A year ago, bitcoin was trading at $25,800. Since then, it’s more than doubled to $56,400. However, despite this significant rise, market sentiment doesn’t suggest a bull run is imminent. The Fear & Greed Index, a measure of how optimistic investors are on a scale of 1 to 100, remains at 34, the same level as it was a year ago, indicating fear, while the total crypto market cap has dropped by $400 billion since August.
The increased demand for bitcoin arising from the launch of spot bitcoin ETFs in January—as a group, they’ve already attracted $17.3 billion in inflows—-led to bitcoin hitting an all-time high of almost $74,000 in March, fueling widespread expectations of an ongoing bull market for crypto. But to the dismay of investors, that hasn’t materialized so far.
So, when will the much-anticipated crypto bull market begin?
Arthur Hayes, the co-founder of BitMEX, says it might not kick off until the end of September. In a recent blog post, Hayes explained that the delay in the bull market is tied to broader economic conditions, particularly the actions of the U.S. Federal Reserve and government spending policies. While his analysis dives deep into macroeconomics, the implications for crypto are clear: a surge in bitcoin and other cryptocurrencies could be on the horizon, but it might take a bit longer to materialize than some had expected.
Short-term U.S. interest-rate futures are now reflecting expectations that a 50-basis-point rate cut in September by the Federal Reserve is more likely than a 25-basis-point cut. Reflecting on past events, Hayes points out that the Fed’s decision to pause interest rate hikes in September 2023 led to a rise in U.S. Treasury bond yields. When these yields go up, it becomes more expensive for the government to finance its deficit, which can have a cascading effect on the economy.

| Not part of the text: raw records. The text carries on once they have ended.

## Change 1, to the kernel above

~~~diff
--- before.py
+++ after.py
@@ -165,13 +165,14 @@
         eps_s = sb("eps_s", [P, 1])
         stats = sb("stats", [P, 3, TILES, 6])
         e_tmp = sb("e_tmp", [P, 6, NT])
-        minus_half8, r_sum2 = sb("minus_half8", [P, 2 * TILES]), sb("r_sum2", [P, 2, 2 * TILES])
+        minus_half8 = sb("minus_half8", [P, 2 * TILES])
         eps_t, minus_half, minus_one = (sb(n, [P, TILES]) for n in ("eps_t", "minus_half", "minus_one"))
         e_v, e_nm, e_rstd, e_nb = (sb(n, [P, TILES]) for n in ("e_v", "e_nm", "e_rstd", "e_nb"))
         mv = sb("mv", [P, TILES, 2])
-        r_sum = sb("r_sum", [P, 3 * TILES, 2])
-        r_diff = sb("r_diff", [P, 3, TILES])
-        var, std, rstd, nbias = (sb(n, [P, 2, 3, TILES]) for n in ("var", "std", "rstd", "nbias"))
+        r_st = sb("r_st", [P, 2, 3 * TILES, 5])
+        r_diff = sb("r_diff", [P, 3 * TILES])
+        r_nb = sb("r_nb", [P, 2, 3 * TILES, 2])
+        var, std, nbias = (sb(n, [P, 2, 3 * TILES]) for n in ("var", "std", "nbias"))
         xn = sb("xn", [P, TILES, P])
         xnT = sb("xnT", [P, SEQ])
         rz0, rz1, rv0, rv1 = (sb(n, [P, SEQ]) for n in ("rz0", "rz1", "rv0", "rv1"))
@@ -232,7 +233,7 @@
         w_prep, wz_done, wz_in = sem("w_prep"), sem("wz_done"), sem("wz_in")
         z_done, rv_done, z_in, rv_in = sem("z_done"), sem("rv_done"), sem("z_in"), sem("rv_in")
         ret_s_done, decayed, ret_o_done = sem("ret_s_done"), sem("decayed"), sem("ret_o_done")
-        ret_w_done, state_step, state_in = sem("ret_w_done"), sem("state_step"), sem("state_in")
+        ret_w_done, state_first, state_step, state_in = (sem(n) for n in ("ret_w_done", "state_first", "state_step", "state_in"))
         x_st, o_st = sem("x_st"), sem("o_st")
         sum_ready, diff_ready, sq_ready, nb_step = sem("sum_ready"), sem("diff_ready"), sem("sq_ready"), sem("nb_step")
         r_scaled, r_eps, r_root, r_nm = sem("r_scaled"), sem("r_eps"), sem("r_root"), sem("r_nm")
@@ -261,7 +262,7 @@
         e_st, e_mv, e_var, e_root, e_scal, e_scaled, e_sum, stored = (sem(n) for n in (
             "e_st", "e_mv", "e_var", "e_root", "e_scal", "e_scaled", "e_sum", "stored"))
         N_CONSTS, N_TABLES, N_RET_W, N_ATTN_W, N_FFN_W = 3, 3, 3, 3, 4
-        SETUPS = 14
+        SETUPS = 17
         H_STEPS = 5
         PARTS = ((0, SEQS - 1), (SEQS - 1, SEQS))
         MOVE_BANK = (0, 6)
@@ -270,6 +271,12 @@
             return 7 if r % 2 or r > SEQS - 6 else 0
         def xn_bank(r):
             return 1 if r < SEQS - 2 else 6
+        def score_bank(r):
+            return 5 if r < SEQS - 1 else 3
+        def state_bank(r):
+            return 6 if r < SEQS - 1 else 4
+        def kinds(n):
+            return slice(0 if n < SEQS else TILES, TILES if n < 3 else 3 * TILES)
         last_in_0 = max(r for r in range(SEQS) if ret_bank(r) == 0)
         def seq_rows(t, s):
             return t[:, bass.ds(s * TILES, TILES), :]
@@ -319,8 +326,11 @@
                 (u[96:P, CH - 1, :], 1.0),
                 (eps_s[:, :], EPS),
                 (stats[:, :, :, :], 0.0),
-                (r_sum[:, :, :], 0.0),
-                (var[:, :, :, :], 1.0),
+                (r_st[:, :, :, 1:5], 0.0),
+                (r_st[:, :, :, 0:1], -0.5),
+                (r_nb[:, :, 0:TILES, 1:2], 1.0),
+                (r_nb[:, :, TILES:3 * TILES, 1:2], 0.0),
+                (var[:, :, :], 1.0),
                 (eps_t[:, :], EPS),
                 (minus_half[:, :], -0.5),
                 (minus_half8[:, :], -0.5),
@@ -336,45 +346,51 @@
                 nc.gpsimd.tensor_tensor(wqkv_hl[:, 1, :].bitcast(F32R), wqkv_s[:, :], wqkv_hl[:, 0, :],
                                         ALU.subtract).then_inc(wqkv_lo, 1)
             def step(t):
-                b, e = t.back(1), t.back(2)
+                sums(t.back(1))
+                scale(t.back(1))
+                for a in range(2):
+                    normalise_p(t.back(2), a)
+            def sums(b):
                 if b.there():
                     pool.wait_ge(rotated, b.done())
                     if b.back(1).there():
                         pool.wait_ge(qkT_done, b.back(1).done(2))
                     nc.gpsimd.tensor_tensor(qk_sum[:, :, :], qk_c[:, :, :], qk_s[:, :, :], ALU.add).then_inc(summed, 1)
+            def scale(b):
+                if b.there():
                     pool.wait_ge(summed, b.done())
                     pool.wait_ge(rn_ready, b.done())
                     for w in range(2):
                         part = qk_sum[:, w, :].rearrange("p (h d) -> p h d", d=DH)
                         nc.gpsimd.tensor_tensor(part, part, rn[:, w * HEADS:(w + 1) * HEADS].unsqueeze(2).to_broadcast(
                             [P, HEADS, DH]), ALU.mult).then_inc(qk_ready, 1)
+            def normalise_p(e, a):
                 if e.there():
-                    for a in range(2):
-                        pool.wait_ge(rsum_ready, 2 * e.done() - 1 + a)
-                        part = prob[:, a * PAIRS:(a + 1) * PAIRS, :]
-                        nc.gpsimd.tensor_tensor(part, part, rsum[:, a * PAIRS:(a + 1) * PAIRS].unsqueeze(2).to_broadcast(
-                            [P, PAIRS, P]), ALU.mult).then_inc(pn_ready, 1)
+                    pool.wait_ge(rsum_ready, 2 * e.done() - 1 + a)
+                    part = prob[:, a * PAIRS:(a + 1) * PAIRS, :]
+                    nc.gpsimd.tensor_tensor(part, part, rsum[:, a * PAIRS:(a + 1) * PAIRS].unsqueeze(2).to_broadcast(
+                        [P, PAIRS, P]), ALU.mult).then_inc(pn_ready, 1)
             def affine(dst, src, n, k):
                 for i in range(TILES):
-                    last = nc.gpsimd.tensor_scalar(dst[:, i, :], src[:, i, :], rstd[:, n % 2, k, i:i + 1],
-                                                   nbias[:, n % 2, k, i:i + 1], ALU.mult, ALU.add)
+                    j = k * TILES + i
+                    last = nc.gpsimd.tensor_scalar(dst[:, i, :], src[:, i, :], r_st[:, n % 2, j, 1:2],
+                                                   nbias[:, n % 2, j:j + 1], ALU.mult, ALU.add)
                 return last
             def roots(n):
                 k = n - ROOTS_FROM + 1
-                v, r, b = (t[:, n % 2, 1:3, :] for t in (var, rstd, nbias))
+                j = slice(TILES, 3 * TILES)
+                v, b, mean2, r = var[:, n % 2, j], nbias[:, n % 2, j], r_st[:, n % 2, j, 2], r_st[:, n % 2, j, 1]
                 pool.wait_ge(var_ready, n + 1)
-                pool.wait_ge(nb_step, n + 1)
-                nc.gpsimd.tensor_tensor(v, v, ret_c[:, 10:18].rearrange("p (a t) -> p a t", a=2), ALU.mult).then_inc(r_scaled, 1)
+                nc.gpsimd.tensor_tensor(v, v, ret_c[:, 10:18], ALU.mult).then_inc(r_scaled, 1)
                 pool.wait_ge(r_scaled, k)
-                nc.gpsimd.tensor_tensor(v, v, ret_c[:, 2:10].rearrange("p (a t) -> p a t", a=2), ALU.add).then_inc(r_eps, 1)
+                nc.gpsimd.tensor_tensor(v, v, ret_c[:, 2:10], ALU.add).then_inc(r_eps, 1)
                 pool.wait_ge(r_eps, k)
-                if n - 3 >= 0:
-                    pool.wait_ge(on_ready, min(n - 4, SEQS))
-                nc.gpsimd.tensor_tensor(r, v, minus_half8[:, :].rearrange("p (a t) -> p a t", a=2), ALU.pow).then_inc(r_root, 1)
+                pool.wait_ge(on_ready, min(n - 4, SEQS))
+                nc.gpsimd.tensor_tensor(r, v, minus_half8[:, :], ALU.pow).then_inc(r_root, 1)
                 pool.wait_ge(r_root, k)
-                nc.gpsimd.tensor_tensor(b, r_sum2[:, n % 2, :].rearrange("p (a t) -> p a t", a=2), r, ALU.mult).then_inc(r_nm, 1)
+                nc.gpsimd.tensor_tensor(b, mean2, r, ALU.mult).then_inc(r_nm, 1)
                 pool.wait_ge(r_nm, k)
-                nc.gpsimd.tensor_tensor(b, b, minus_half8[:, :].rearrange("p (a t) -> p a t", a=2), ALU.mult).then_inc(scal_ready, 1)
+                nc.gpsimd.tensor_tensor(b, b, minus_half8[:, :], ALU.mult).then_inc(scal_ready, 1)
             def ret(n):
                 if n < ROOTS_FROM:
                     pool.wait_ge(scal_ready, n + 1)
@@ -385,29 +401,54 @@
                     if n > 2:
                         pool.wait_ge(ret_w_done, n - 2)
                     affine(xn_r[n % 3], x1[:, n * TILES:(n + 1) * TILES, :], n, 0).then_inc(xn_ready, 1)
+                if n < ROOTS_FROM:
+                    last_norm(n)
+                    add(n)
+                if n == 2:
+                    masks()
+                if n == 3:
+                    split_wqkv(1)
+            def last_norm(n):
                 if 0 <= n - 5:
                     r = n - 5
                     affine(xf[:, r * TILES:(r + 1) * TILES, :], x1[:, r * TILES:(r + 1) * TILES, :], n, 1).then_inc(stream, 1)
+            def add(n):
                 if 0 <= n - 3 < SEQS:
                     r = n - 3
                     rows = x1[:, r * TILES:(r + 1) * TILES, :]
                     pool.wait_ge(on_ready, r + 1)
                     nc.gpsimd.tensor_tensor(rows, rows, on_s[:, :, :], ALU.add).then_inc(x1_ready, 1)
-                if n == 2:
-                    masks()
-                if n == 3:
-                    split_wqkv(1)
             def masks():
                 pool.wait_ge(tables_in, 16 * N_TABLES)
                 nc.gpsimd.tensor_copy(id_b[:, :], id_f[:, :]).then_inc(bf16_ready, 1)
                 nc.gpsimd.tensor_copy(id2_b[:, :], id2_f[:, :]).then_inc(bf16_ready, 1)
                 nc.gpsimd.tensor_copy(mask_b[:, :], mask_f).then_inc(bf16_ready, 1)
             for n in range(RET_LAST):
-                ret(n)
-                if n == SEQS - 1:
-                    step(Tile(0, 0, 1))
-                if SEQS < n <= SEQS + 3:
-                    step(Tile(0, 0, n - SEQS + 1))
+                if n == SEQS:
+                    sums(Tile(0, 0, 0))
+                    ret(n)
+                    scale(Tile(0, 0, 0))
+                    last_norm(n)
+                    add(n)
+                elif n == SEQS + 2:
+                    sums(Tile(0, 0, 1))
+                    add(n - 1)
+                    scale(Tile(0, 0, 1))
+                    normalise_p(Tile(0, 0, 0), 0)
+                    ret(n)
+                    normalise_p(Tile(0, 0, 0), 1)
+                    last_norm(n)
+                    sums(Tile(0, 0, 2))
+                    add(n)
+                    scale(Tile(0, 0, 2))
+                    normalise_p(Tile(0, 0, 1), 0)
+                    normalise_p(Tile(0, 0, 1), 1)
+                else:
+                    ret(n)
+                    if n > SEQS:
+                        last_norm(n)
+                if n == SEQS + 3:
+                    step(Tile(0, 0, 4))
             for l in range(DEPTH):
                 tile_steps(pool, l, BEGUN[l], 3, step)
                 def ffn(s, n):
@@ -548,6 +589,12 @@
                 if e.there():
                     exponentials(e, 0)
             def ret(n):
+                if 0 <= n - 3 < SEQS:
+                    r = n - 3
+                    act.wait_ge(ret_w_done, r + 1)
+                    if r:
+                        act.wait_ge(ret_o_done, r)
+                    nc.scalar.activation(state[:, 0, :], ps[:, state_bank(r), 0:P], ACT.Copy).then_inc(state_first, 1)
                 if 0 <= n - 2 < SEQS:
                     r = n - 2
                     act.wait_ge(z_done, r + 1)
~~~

The key number to watch here, according to Hayes, is the 10-year Treasury yield hitting 5% (yields are at 3.7% currently). If that happens, it could trigger a market shake-up that might initially drag down stocks and cryptocurrencies, but eventually lead to a new surge as the government responds with more injections of liquidity in order to lower Treasury yields, making it cheaper to finance its deficit. Lower rates from these injections would ease financial conditions, which is typically positive for risk-on assets like bitcoin.
For the crypto market, the pause in rate hikes is a double-edged sword. On the one hand, it suggests that the era of tightening is ending. On the other hand, rising bond yields could create short-term pressure on the market because they make riskier assets less attractive. Hayes believes that while bitcoin might chop around or even dip lower in the short term, the long-term outlook remains bullish. He anticipates that the real rally will kick off once the government steps in with new measures to inject liquidity into the market, likely around late September.
“If this scenario occurs, I expect intervention to begin in late September. Between now and then, bitcoin will, at best, continue to chop, and altcoins could dive deeper into the gutter,” Hayes wrote.
Additionally, September has historically been bitcoin’s worst month, with an average loss of 4.71%, according to CoinGlass. In contrast, October has typically been a strong month for bitcoin, with an average positive return of 22.9%.
Adding another layer to this outlook, Outlier Ventures recently published a report challenging the traditional belief in Bitcoin’s four-year halving cycle as a primary driver of price increases. According to their analysis, “2016 was the last time the halving had a significant, fundamental impact on BTC price action.” They argue that the current market dynamics are driven more by macroeconomic factors, such as government spending and global liquidity conditions, rather than the reduced supply of new bitcoin.
Read more: Bitcoin’s Post-Halving Price Performance So Far Is Worst Ever
While the crypto market might face more turbulence in the coming weeks, Hayes remains optimistic that a bull run is imminent. His advice to traders? Be patient and watch for the signs of a liquidity injection that could ignite the next big move in crypto.